Indeed, a substantial aspect of the AHA’s mission, symbolized by our office on Capitol Hill, lies in the multifaceted activities generally referred to as “advocacy.” I have testified to a congressional committee on behalf of the National Endowment for the Humanities, and the AHA remains an active member of the National Coalition for History, the National Humanities Alliance, and the Consortium of Social Sciences Associations.
Many readers of this column receive information and pleas for action from these organizations; they should know that members of Congress do sometimes take note of e-mail messages from constituents. As part of our work in these coalitions, it is our job to provide the information members need to contact their representatives.
As the new Advocacy section of our website suggests, this work must not be limited to activity inside the Capital Beltway. AHA committees and ad hoc task forces monitor issues relating to specific groups of historians, including women, minorities, and graduate and early-career scholars. We also await the report of a task force on GLBTQ historians. As suggested by our Council’s statements over the past year on faculty productivity, and on institutional policies denying PhD recipients the option to make choices regarding the digital distribution of their scholarship, our staff, Council, and committees continue to monitor and discuss the issues affecting our members. We are moving all of this work to the AHA Communities site in order to facilitate conversation and maintain a full record. We are also committed to maintaining the high standard of data gathering established by our former deputy director, Robert Townsend. Allen Mikaelian and Julia Brookins, special projects coordinator, have assumed responsibility for continuing the AHA’s exemplary data collection and analysis, work essential to the success of our committees and the ability of AHA staff and members to write intelligently about issues relating to historical research, thinking, and teaching.

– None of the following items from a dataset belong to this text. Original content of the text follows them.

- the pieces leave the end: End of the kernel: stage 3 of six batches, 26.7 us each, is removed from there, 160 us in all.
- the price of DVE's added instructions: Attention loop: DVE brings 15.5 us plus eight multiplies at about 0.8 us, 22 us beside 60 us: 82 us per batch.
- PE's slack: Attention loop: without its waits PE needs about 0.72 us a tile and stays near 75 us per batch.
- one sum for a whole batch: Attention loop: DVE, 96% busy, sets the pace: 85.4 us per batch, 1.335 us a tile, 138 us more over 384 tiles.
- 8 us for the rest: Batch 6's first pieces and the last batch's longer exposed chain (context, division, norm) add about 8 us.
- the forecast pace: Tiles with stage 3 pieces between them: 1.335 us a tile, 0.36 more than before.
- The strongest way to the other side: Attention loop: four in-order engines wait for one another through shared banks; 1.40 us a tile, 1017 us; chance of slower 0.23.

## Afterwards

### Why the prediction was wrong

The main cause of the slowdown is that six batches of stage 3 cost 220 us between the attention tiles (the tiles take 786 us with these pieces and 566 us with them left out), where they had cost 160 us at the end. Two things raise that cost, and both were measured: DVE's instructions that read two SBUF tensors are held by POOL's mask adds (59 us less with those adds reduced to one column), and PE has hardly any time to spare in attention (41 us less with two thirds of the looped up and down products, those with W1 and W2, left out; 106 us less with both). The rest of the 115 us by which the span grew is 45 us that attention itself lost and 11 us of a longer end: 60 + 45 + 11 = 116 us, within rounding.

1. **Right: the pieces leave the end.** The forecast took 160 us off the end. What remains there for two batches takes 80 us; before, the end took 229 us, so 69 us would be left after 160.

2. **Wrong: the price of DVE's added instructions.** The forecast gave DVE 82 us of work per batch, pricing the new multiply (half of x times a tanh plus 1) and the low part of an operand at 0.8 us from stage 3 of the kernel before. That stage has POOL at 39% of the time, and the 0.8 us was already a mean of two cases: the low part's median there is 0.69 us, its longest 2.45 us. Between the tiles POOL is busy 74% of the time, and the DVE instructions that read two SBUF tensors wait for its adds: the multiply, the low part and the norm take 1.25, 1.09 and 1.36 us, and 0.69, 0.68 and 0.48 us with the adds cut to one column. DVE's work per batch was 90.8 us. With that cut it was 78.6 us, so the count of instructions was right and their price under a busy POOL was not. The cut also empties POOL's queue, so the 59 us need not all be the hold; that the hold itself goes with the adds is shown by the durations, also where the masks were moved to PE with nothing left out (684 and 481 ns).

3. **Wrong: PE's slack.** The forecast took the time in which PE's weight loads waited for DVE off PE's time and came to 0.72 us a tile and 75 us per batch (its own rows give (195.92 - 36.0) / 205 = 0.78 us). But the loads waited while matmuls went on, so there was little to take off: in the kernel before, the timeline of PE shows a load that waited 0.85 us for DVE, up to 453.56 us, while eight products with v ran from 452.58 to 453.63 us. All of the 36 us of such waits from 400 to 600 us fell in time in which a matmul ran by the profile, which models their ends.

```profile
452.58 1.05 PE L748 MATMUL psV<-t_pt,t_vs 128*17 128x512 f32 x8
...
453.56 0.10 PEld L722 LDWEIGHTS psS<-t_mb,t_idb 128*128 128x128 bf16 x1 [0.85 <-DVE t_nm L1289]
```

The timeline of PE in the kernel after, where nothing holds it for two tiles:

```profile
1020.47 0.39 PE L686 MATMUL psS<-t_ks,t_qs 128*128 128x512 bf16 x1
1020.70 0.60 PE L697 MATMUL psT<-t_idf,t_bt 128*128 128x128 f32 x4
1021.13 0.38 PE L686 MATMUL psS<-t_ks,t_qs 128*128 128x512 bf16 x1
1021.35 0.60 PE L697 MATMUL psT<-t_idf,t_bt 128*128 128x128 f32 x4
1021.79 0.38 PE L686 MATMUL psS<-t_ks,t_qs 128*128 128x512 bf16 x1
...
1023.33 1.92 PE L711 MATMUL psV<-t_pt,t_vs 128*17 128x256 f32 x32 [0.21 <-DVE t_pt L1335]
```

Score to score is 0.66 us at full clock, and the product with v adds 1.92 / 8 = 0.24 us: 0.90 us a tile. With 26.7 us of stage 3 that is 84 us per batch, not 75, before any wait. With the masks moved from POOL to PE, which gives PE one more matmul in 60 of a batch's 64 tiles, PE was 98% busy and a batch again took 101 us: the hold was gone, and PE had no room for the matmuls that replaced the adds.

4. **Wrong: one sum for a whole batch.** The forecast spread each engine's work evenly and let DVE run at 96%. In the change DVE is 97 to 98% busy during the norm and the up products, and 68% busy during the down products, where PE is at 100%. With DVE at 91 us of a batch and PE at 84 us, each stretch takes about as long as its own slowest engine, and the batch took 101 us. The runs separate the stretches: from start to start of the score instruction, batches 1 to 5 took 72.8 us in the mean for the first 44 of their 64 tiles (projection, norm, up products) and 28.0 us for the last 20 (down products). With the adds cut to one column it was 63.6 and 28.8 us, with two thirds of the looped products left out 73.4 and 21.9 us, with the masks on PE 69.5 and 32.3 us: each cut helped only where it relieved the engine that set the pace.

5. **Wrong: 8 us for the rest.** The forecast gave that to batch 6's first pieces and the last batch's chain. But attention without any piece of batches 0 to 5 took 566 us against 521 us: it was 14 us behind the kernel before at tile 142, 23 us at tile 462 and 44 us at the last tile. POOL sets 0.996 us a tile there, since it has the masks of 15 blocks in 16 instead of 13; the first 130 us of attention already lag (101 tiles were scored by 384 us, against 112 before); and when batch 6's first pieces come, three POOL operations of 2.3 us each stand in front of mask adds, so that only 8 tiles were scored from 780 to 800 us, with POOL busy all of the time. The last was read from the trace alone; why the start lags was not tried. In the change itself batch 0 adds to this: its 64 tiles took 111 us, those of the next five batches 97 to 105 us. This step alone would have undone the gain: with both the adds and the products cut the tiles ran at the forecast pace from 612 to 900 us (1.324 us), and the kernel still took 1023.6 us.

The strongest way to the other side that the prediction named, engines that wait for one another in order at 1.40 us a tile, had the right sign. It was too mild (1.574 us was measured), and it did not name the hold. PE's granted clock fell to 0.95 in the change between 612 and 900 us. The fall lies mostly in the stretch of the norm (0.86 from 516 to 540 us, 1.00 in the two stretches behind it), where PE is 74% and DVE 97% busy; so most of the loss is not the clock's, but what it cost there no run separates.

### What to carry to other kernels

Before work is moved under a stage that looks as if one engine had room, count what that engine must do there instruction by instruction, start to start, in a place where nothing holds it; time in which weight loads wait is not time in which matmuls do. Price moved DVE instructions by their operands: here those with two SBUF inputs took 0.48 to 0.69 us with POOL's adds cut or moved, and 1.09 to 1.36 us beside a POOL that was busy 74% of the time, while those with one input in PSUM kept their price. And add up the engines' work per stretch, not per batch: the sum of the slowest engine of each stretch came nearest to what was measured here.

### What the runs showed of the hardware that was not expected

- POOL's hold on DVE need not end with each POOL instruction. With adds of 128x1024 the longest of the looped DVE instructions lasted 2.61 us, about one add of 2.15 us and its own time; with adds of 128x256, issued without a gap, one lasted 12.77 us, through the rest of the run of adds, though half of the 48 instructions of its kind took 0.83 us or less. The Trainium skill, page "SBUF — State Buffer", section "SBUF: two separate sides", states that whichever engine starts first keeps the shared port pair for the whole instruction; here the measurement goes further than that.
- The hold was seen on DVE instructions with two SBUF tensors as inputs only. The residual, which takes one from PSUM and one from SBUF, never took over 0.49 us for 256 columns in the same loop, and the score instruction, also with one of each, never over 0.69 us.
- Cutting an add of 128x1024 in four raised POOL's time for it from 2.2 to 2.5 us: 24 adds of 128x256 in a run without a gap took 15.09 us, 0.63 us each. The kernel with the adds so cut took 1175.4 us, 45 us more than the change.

All of this, and I haven’t mentioned the National History Center, an AHA initiative focused on Washington, DC, which offers a weekly seminar on history and public policy, and periodic policy briefings in the Capitol directed toward providing congressional staff with historical context on contemporary issues. Or the hours spent by a tireless AHA president, Kenneth Pomeranz, on behalf of our colleagues at a small historically black university whose administration threatened to dismantle the history program (which would have been a tragic irony, given the centrality of history to the institution’s very identity). Or a letter to the New York Times Book Review making clear that AHA membership is open to all, and that debate and disagreement are welcome.
In that vein, I welcome debate and disagreement regarding the activities cataloged here. I hope never to see the day when all AHA members agree on much of anything beyond the principles of academic freedom and the values expressed in the AHA’s Statement on Standards of Professional Conduct—yet another example of the work carried out by our Council, which is currently preparing a revised edition to better address the digital environment and the work of public historians.
So, the answer to my friend’s question? I don’t keep track. It’s not possible; we do too much. That’s why we have a staff, a Council, committees, and other volunteers. The AHA is a good collaborator in part because we are ourselves a collaboration.
—James Grossman is the executive director of the AHA.